◆ ASSIGNMENT
Only the lines from the top of the data through the one with "## The diff under test" are to be written out, each exactly as it stands.
*** SOURCE MATERIAL ***
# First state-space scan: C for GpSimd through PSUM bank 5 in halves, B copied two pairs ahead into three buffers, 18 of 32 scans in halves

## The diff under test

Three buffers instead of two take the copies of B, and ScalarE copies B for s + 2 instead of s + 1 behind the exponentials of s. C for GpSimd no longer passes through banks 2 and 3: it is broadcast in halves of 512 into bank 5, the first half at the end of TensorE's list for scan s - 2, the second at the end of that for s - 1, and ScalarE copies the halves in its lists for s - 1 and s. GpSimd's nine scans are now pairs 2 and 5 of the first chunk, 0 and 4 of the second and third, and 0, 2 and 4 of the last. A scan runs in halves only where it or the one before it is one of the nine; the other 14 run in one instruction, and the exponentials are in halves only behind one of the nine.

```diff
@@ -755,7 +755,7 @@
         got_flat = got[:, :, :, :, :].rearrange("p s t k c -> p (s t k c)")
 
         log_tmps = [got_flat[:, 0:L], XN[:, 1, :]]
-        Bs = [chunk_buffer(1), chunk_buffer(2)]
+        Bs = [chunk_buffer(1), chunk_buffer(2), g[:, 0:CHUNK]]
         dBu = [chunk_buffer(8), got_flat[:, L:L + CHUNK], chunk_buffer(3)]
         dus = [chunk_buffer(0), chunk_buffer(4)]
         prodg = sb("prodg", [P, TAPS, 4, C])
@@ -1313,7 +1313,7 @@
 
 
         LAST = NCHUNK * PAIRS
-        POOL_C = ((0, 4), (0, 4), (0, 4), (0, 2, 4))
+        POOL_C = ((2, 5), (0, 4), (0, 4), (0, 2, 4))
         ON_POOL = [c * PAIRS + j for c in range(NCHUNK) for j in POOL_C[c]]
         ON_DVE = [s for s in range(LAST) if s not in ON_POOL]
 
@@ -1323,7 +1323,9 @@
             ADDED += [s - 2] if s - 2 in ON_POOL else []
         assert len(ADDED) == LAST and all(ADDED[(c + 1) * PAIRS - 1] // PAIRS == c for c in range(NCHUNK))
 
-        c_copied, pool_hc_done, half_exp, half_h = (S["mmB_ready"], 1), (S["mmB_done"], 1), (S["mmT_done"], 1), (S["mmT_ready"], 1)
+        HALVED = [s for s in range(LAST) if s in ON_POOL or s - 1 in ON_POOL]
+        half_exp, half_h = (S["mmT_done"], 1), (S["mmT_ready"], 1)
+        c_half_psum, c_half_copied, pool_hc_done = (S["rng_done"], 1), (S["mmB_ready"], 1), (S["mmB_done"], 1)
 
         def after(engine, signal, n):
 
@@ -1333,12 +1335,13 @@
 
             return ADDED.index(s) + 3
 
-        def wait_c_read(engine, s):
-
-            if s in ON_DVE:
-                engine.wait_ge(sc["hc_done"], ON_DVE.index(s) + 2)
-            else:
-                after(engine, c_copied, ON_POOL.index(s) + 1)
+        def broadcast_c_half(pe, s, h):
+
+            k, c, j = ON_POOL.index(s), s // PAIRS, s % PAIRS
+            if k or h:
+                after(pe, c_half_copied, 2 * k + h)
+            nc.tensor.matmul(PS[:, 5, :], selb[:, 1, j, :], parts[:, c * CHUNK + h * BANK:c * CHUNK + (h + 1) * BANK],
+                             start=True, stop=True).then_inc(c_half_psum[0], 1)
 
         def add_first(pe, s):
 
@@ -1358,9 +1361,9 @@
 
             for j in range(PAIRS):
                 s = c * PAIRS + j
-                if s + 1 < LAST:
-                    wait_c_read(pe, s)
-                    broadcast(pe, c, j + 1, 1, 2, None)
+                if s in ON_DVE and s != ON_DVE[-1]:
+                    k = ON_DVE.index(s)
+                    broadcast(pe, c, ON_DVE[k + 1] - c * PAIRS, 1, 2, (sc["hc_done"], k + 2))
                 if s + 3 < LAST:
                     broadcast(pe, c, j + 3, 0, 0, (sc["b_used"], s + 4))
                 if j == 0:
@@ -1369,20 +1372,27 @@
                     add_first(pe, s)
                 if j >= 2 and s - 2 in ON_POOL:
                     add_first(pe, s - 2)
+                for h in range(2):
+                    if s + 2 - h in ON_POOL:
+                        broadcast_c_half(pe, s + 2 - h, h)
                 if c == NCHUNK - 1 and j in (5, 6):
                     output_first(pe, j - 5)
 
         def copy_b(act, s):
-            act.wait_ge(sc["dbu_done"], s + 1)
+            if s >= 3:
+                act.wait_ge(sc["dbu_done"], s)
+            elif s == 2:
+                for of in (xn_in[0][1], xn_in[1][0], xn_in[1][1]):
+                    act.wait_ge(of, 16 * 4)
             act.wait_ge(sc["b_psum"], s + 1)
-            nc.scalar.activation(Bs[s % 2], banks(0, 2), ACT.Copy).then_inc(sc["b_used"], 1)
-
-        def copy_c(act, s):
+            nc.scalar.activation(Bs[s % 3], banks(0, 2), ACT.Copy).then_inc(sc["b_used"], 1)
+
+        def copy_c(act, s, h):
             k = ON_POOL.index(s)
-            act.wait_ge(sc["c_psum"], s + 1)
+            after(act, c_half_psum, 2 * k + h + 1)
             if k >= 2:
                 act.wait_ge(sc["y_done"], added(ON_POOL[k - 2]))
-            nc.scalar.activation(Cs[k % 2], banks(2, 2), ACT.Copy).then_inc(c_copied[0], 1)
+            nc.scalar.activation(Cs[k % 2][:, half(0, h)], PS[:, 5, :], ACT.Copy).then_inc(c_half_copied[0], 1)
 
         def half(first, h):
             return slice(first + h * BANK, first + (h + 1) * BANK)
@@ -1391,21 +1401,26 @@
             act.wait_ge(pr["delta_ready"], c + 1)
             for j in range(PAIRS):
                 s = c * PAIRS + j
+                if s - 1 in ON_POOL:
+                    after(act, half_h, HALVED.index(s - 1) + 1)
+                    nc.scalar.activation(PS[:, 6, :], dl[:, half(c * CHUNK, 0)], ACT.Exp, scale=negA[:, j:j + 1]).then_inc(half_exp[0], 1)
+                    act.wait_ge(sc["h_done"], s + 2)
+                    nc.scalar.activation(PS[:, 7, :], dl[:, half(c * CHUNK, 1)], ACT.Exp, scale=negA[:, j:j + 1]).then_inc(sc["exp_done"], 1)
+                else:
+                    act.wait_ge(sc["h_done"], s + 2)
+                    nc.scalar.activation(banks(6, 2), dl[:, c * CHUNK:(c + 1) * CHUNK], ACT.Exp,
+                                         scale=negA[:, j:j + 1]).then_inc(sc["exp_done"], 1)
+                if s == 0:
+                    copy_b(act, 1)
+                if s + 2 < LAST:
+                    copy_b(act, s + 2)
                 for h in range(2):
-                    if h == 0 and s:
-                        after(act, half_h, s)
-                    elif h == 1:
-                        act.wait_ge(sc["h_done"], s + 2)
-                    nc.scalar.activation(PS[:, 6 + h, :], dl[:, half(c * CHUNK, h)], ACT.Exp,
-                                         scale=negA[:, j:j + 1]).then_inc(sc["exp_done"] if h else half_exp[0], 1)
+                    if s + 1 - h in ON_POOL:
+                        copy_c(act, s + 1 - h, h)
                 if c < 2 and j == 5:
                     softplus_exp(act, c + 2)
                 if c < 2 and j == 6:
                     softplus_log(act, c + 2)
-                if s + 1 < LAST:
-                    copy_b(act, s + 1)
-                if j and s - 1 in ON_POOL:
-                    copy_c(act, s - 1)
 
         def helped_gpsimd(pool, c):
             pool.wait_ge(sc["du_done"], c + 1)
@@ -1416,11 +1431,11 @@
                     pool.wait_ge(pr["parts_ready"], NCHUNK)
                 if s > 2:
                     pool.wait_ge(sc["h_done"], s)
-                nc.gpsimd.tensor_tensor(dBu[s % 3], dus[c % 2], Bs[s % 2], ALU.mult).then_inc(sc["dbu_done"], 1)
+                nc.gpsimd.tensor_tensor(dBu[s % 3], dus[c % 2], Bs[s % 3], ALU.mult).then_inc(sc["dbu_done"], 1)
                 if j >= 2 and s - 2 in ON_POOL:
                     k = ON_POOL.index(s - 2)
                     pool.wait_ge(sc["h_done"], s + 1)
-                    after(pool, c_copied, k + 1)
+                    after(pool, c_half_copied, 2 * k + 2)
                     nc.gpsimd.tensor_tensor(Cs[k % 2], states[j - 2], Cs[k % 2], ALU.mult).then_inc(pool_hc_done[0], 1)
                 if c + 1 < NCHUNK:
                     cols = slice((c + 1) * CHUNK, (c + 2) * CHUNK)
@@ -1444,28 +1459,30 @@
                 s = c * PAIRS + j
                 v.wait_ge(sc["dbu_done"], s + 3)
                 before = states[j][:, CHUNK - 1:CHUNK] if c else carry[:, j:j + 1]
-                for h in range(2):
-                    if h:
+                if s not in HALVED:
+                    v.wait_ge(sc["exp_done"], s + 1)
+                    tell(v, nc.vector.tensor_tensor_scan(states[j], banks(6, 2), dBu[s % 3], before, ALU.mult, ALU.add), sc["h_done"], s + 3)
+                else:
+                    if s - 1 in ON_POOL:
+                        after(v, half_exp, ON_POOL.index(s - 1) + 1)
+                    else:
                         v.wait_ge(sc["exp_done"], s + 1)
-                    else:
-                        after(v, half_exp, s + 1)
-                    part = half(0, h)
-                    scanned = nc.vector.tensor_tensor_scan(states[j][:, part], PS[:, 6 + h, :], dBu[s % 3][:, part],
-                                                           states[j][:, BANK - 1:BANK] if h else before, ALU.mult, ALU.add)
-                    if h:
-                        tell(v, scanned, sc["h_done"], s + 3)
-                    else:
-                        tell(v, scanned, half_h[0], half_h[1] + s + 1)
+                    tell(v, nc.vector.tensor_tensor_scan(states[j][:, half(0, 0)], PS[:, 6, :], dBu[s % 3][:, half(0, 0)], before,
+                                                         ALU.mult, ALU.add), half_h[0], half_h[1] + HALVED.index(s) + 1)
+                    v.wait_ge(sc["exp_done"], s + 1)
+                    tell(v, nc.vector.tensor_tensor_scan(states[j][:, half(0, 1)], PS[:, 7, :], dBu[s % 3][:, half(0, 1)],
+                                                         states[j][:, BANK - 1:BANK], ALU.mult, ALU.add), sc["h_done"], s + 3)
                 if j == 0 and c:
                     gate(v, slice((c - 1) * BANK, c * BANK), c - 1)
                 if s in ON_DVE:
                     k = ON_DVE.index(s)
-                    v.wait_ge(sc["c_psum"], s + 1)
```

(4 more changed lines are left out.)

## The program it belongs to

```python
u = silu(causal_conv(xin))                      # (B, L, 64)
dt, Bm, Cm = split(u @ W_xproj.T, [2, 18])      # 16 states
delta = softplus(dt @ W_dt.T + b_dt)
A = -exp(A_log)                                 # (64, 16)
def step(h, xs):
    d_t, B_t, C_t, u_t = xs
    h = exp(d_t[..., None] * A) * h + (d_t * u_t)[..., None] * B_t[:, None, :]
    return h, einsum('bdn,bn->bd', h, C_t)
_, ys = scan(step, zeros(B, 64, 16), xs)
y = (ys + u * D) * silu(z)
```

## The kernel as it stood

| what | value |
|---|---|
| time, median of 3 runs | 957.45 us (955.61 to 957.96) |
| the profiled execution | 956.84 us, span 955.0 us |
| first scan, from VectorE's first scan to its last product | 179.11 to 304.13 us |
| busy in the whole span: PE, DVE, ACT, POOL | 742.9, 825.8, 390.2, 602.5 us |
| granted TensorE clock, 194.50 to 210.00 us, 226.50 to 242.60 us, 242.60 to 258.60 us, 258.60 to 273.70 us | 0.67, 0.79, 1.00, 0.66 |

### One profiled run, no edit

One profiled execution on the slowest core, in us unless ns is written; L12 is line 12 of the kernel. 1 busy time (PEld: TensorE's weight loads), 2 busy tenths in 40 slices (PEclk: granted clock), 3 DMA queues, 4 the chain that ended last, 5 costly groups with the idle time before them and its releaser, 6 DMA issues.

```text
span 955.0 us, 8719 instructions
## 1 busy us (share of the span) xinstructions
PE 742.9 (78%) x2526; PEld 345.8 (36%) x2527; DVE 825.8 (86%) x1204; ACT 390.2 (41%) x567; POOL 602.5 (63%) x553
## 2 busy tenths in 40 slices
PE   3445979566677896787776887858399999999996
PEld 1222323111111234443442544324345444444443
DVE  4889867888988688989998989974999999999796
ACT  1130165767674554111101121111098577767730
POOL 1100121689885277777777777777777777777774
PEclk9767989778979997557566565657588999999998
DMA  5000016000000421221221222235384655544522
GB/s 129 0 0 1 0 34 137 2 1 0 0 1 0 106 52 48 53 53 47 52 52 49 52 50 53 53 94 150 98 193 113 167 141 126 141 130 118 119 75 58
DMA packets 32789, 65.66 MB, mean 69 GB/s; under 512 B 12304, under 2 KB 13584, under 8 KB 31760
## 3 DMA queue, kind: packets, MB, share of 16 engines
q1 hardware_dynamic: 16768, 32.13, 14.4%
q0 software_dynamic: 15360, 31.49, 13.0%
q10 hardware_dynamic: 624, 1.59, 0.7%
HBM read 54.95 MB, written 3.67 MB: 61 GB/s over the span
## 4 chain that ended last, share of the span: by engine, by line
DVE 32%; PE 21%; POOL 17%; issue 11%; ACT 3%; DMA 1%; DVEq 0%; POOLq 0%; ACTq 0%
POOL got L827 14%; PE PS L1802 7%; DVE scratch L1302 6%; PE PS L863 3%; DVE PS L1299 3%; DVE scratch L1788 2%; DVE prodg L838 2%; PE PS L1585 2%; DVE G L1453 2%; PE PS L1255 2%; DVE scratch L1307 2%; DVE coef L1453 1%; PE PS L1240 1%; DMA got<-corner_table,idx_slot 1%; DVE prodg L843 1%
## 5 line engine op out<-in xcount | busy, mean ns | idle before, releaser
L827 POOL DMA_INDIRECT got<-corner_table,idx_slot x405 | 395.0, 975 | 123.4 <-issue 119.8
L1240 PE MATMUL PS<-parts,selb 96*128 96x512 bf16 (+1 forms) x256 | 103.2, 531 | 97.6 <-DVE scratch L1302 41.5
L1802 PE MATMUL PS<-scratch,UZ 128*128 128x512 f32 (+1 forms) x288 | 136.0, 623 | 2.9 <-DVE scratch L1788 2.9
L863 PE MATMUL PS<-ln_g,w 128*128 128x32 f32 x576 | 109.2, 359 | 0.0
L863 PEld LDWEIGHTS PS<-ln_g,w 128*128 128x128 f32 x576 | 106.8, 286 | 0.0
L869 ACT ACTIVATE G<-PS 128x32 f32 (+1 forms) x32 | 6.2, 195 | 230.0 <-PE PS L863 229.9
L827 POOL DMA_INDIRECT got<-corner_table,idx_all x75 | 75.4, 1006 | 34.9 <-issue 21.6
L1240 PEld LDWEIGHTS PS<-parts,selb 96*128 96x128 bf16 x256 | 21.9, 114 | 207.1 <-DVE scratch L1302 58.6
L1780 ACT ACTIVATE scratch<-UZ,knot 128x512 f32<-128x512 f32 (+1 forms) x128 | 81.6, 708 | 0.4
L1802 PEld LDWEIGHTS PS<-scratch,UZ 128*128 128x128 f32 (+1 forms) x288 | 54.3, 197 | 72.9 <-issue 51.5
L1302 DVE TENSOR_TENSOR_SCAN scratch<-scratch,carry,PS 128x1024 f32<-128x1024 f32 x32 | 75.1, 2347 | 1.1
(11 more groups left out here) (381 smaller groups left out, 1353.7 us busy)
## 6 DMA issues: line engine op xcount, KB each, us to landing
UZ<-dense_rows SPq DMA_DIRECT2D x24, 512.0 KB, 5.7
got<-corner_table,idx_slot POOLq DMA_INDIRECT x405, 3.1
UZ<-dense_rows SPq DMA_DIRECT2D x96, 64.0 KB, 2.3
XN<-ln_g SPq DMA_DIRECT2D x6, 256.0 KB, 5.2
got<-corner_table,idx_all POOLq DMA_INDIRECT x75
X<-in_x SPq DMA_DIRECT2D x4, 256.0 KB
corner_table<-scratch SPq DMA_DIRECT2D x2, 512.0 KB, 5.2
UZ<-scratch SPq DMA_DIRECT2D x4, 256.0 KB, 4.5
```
*** End of SOURCE MATERIAL ***
◆ SOLUTION BELOW
# First state-space scan: C for GpSimd through PSUM bank 5 in halves, B copied two pairs ahead into three buffers, 18 of 32 scans in halves

## The diff under test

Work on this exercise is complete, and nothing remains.